В портах Нимиц устроил ряд семинаров, чтобы его офицеры больше узнали о Китае. Офицеры собирались в кают-компании «Огасты», чтобы прослушать лекции, за которыми следовало обсуждение. Среди лекторов, приглашенных Нимицем, был Нельсон Джонсон, министр правительства Соединенных Штатов и позже первый американский посол в Китае, Джулиан Арнольд, коммерческий атташе посольства США, и министры просвещения и финансов Китайской республики, они оба владели английским.
Эти семинары, которые были собственной идеей Нимица и не проводились на других кораблях, пробудили в офицерах «Огасты» такой интерес к Китаю, что большинство из них провело отпуска, путешествуя в глубь страны. Многие, включая адмирала Апхэма и Нимица вместе с семьями, посетили Пекин. Некоторые офицеры доехали до Харбина в Маньчжурии и возвратились на крейсер через Корею пароходом.
В июне 1934 года «Огаста» нанесла официальный визит в Японию. Крейсер прибыл в Йокогаму 4-го числа. Множество салютов было дано в тот день: в честь японского легкого авианосца «Хосю» салютовали 17 залпами, в честь японского линейного корабля «Хиэй» — 21 залпом, в честь адмирала Осами Нагано — 17 залпами, и 17-ю — в честь французского крейсера «Примоге». На все выстрелы «Огасты» последовали такие же ответные салюты.
Прибытие «Огасты» в Токийский залив совпало со смертью адмирала флота Того, победителя российского флота при Цусиме в 1905 году. Нимиц при первом посещении Японии встречался с Того и позже не уставал им восхищаться. В день общественных похорон, 5 июня, несколько иностранных военных кораблей в Токийском заливе направили делегации на берег для участия в процессии. «Огаста» послала группу самых представительных матросов и морских пехотинцев, все — ростом по шесть футов. В заливе иностранные корабли приспустили флаги — своих государств и японские. Все по очереди, через минутный интервал произвели 19 залпов в честь умершего адмирала. Апхэм и Нимиц присутствовали на церемонии на берегу. На следующий день они участвовали в восточных похоронных обрядах в доме Того. Это был простой дом с пятью комнатами в лесу под Токио.

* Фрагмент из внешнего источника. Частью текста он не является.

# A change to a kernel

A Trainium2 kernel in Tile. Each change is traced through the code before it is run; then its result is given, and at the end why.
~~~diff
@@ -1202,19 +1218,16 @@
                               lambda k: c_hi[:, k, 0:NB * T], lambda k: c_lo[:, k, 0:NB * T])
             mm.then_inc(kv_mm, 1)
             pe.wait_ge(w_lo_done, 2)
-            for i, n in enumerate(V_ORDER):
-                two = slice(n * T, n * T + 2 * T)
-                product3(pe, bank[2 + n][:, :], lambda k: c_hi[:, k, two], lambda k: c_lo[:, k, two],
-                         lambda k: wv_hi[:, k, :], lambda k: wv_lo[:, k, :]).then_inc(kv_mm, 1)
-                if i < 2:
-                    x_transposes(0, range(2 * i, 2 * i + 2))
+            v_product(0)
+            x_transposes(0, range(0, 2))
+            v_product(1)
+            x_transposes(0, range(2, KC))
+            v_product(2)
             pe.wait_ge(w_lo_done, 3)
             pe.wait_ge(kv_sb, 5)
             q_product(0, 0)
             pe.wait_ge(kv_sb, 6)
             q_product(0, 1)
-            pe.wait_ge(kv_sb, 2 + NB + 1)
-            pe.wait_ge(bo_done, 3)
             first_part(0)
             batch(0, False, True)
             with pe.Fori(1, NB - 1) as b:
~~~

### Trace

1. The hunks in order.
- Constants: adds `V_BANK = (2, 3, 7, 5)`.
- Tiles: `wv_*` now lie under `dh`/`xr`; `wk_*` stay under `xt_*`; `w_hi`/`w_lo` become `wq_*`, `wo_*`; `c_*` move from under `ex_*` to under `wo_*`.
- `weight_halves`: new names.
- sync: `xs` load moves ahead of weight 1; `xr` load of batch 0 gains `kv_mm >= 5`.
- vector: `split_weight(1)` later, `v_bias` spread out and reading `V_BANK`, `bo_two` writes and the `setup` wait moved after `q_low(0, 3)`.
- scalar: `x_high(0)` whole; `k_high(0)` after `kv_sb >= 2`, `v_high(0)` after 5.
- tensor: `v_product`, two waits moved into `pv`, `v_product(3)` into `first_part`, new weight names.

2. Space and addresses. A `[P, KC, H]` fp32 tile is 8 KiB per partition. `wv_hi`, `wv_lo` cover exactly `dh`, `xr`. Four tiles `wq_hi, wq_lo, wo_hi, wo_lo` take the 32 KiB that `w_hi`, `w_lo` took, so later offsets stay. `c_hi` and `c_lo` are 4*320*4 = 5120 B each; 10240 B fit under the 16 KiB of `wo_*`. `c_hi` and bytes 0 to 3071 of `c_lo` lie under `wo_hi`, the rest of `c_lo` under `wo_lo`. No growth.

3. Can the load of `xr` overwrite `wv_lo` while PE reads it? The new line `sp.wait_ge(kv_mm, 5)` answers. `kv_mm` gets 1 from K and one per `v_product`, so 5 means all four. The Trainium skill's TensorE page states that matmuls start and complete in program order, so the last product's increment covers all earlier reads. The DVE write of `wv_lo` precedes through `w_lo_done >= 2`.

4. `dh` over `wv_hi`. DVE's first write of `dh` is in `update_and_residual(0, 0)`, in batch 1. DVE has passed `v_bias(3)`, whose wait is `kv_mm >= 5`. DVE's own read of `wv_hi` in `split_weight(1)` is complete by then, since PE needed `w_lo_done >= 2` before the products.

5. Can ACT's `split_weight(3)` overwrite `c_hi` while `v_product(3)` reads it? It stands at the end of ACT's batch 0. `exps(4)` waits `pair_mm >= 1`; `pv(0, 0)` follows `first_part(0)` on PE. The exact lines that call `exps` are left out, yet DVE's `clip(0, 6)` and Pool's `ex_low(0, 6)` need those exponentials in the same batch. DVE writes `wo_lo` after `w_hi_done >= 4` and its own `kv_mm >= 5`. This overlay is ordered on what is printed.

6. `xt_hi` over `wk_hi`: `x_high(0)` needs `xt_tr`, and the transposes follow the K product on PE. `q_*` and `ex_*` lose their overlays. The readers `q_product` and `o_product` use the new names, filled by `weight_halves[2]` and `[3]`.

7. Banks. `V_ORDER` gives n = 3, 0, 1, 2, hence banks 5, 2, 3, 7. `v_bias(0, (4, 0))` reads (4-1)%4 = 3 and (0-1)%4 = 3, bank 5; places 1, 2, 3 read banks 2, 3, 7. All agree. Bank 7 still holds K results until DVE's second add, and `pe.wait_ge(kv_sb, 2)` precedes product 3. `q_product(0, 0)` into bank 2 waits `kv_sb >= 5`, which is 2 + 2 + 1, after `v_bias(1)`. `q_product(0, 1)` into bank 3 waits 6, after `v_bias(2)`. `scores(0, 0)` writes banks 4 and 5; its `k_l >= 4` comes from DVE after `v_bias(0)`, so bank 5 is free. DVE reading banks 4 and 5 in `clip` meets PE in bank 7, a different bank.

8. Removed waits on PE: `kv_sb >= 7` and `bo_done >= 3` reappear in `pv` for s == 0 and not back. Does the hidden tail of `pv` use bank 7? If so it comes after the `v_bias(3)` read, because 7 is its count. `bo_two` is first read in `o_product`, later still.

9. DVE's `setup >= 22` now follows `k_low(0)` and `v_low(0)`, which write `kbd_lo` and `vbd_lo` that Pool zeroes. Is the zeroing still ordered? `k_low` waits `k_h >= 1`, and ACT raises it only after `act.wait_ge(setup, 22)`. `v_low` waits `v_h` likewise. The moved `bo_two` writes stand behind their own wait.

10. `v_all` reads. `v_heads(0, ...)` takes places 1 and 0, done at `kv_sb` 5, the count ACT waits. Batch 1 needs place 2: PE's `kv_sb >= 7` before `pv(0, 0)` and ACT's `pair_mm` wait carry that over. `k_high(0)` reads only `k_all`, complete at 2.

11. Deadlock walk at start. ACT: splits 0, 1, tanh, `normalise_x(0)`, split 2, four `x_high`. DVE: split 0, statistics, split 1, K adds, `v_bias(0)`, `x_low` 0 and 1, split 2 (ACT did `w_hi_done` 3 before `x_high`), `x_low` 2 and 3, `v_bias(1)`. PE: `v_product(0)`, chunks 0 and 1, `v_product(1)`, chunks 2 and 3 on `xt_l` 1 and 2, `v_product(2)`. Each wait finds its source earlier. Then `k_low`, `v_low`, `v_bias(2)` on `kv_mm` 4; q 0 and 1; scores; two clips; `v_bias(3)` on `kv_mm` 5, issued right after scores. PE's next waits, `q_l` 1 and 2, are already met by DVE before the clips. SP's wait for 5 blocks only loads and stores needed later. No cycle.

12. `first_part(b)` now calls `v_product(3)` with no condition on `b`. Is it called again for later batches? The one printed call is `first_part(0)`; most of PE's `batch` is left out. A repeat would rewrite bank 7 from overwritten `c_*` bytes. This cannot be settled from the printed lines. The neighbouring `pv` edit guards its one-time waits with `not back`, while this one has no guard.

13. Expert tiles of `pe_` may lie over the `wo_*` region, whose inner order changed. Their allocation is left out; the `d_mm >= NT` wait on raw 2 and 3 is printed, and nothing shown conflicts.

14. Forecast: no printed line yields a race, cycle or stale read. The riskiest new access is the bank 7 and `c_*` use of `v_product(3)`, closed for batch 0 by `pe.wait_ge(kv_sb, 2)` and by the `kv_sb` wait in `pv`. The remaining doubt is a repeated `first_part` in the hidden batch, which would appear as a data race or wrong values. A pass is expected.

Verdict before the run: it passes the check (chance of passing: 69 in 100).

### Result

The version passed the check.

Однако в тот день спокойствие Нимица было серьезно потревожено. Китай прислал корабль «Нинь-Хай», который под флагом контр-адмирала вошел в Токийский залив. Они с «Хиэй» должным образом обменялись приветственными залпами, но атмосфера была напряженной, поскольку все знали, что Китай и Япония — враги, соблюдающие временное перемирие в необъявленной войне. Когда «Нинь-Хай» проходил по заливу, «Огаста» произвела приветственный салют из 17 залпов. После первого залпа, как требовала традиция, на мачте «Огасты» должен быть поднят флаг приветствуемого государства. Офицеры, взглянув вверх, были ошеломлены, увидев не китайский, а японский флаг. На его крае по трафарету вроде бы было написано «китайский» (это был производственный брак), но сигнальщику и дежурному офицеру все равно не было никакого оправдания в том, что они умудрились перепутать восходящее солнце флага Японии с разноцветными полосами китайского флага, который они видели каждый день в Шанхае на множестве судов и зданий.